Читать книгу The Seminoles of Florida - Minnie Moore-Willson - Страница 7
EFFORTS AT INDIAN REMOVAL.
ОглавлениеThe Indians had set the American government at defiance. The slaves of Southern States continued to run away, taking refuge with the exiles and Seminoles; the slave-holders of Georgia became more clamorous than ever. The Spanish crown could not protect herself from the invasion of the Americans when in pursuit of runaway negroes. She had seen her own subjects massacred, her forts destroyed or captured, and her rights as a nation insulted by an American army. In 1819, by a combination of force and negotiation, Florida was purchased from Spain for $5,000,000.
Thus the Seminoles were brought under the dominion they so much dreaded. Slave-holders once more petitioned to the United States for aid in the capture of their escaped property. The United States, foiled in their treaty with the Creeks, now recognized the Seminoles as a distinct tribe, and invited their chiefs to meet our commissioners and negotiate a treaty. The Seminoles agreed in this treaty to take certain reservations assigned to them, the United States covenanting to take the Florida Indians under her care and to afford them protection against all persons whatsoever, and to restrain and prevent all white persons from hunting, settling or otherwise intruding upon said lands.
By this treaty all their cultivated lands were given up to the whites, and the Seminoles retired to the interior. Once more this long persecuted people found refuge, but it was only for a short time. The value of slaves in States North caused slave catchers with chains and bloodhounds to enter Florida. They seized the slaves of the Indians, stole their horses and cattle and depredated their property. With such a violation of the treaty, renewed hostilities were inevitable.
The Indians petitioned for redress, but received none. Affairs grew worse until 1828, when the idea of emigration for the Indians was submitted to the chiefs. After much persuasion, a few of the tribal leaders were induced to visit the Western country. They found the climate cold, and a land where “snow covers the ground, and frosts chill the bodies of men,” and on general principles, Arkansas a delusion and a snare. The chiefs had been told they might go and see for themselves, but they were not obliged to move unless they liked the land. In their speech to the Commissioner they said: “We are not willing to go. If our tongues say ‘yes,’ our hearts cry ‘no.’ You would send us among bad Indians, with whom we could never be at rest. Even our horses were stolen by the Pawnees, and we were obliged to carry our packs on our backs. We are not hungry for other lands; we are happy here. If we are torn from these forests our heartstrings will snap.” Notwithstanding the opposition to a treaty, by a system of coercion a part of the chiefs were induced to sign, and fifteen undoubted Seminole cross-marks were affixed to the paper. This was not enough, according to Indian laws, to compel emigration. The stipulations read, “Prepare to emigrate West, and join the Creeks.” There was no agreement that their negroes should accompany them, and they refused to move. To expect a tribe which had lived at enmity with the Creeks since their separation in 1750 to emigrate and live with them was but to put weapons into their hands, and did not coincide with the ideas of the Seminoles.
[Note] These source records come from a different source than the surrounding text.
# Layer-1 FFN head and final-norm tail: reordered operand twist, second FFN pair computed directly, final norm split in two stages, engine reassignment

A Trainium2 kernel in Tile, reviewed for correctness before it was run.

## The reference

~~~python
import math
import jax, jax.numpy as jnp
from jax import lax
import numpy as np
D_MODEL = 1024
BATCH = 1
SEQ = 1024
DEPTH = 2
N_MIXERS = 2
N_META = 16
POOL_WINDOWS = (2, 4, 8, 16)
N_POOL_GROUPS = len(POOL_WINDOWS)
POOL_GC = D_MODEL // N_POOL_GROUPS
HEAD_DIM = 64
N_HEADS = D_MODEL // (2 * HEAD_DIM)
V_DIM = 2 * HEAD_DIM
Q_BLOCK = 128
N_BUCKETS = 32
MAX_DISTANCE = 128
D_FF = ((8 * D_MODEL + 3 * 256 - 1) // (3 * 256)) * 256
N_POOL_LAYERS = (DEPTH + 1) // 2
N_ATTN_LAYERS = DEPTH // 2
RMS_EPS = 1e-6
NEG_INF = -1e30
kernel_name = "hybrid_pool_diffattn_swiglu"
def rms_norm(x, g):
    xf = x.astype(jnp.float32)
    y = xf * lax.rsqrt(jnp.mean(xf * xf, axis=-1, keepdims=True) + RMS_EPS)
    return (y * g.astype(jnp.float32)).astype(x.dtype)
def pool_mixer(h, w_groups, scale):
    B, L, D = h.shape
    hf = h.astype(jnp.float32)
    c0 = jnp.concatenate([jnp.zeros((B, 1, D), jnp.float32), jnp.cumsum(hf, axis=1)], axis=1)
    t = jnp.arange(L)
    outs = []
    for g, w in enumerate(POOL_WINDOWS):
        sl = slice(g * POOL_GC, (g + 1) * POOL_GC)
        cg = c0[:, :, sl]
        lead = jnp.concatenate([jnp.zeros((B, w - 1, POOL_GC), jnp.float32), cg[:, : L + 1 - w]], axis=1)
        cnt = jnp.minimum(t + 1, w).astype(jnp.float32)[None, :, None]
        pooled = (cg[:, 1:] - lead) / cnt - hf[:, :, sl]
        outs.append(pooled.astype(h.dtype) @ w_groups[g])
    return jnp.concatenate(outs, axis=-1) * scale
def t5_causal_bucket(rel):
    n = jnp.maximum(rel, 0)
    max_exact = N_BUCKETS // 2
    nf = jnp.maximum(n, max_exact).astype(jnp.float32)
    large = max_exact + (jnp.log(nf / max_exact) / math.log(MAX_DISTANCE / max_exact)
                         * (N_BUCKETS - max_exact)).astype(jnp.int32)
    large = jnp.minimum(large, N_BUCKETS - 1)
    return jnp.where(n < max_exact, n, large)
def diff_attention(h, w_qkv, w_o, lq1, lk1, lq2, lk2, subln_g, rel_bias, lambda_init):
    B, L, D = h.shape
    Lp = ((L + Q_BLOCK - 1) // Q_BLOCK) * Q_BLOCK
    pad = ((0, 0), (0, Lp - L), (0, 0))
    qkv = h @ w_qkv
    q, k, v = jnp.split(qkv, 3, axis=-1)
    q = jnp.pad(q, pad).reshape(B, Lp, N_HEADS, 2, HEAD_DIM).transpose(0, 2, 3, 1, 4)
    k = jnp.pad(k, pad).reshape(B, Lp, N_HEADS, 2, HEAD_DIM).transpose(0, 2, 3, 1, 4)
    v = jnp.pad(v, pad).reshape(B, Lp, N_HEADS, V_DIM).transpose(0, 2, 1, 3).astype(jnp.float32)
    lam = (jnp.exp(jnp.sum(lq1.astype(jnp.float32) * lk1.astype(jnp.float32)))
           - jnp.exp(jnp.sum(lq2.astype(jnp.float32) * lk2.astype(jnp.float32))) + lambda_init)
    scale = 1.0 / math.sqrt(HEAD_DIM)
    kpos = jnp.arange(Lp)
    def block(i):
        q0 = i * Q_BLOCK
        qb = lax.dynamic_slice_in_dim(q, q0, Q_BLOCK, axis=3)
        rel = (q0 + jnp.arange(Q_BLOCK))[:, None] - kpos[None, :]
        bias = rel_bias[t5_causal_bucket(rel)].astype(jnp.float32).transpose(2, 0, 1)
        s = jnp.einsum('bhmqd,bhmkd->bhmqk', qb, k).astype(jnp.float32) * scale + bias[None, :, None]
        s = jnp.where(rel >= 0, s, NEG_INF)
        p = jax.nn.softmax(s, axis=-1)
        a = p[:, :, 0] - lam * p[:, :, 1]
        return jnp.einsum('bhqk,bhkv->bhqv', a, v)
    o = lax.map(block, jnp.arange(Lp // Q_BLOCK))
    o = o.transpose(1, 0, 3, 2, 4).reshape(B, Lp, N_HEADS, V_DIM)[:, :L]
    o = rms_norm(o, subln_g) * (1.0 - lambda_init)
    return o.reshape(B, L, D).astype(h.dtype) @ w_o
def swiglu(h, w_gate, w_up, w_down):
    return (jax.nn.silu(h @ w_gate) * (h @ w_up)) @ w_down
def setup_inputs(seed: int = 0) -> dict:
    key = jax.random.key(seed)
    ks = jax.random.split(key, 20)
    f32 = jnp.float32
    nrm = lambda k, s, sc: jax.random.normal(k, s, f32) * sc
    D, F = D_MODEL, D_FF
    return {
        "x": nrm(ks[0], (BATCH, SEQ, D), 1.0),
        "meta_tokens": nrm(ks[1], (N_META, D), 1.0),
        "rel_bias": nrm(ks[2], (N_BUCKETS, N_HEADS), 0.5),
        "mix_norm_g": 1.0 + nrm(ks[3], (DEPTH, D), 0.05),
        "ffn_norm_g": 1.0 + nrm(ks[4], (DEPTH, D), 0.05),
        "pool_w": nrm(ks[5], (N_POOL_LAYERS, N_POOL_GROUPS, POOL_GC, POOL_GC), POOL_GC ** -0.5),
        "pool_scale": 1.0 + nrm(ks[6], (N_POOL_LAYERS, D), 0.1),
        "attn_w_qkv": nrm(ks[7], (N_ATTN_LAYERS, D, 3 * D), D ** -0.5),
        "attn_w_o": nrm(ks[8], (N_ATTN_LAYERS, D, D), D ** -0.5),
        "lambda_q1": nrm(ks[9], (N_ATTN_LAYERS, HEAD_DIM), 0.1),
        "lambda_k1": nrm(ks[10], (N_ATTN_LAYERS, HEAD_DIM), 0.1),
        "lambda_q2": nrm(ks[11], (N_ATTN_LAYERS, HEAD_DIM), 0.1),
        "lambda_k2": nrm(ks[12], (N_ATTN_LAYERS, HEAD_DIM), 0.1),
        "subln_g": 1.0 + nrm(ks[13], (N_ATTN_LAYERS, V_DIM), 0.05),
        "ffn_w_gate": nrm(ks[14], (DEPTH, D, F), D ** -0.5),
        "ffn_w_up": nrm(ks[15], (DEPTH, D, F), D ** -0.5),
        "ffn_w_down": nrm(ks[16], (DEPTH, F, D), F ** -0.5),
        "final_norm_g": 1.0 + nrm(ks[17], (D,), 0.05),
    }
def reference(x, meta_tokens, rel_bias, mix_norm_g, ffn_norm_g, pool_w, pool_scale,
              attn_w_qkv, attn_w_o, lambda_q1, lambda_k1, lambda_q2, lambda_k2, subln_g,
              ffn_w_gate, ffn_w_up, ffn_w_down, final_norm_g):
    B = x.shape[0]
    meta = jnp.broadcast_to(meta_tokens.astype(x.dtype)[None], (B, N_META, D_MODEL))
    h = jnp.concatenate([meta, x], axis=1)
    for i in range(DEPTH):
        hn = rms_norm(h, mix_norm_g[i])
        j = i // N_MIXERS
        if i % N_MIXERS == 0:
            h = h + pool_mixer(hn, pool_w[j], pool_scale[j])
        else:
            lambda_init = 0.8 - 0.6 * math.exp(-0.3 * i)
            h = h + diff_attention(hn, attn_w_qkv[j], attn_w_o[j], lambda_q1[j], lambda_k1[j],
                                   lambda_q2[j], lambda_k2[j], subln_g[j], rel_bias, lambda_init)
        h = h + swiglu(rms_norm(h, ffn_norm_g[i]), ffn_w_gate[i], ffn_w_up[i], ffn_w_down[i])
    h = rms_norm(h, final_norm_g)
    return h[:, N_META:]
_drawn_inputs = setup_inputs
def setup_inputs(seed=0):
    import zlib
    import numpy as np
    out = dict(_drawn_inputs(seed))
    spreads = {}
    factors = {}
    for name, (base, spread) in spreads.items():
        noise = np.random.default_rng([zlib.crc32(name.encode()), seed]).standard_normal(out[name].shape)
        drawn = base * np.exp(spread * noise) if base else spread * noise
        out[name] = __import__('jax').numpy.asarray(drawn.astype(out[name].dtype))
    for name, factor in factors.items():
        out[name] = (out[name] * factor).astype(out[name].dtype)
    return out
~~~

The United States prepared to execute; not a redskin was ready, and troops were sent. The Indians began immediately to gather their crops, remove the squaws and pickaninnies to places of safety, secure war equipments—in short, prepare for battle.
It was a question of wonderment many times among the officers how the Indians procured their ammunition in such quantities, and how they kept from actual starvation. Hidden as they were in their strong fortresses—the fastnesses of the swamps—many believed that they would be starved out, and would either stand a fair field fight or sue for peace. An old Florida settler who carried his rifle through seven years of Indian warfare explains the mystery. He says: “The Indians had been gathering powder and lead for years, ever since the time Chief Neamathla made his treaty with General Jackson. Besides, Cuban fishing smacks were always bringing it in, and trading with the redskins for hides and furs. As for provisions, they had their ‘Koontie’ flour, the acorn of the live oak, which is fair eating when roasted, and the cabbage of the palmetto tree. For meat, the woods were full of it. Deer and bear were abundant, to say nothing of small game, such as wild turkey, turtle and squirrel.” The Seminoles at this time, 1834, owned, perhaps, two hundred slaves, their people had intermarried with the maroons, and in fighting for these allies they were fighting for blood and kin. To remove the Indians and not the negroes was a difficult thing to do. The Seminoles, now pressed by the United States troops, committed depredations upon the whites; bloody tragedies occurred, and the horrors of the second Seminole War were chronicled throughout the land.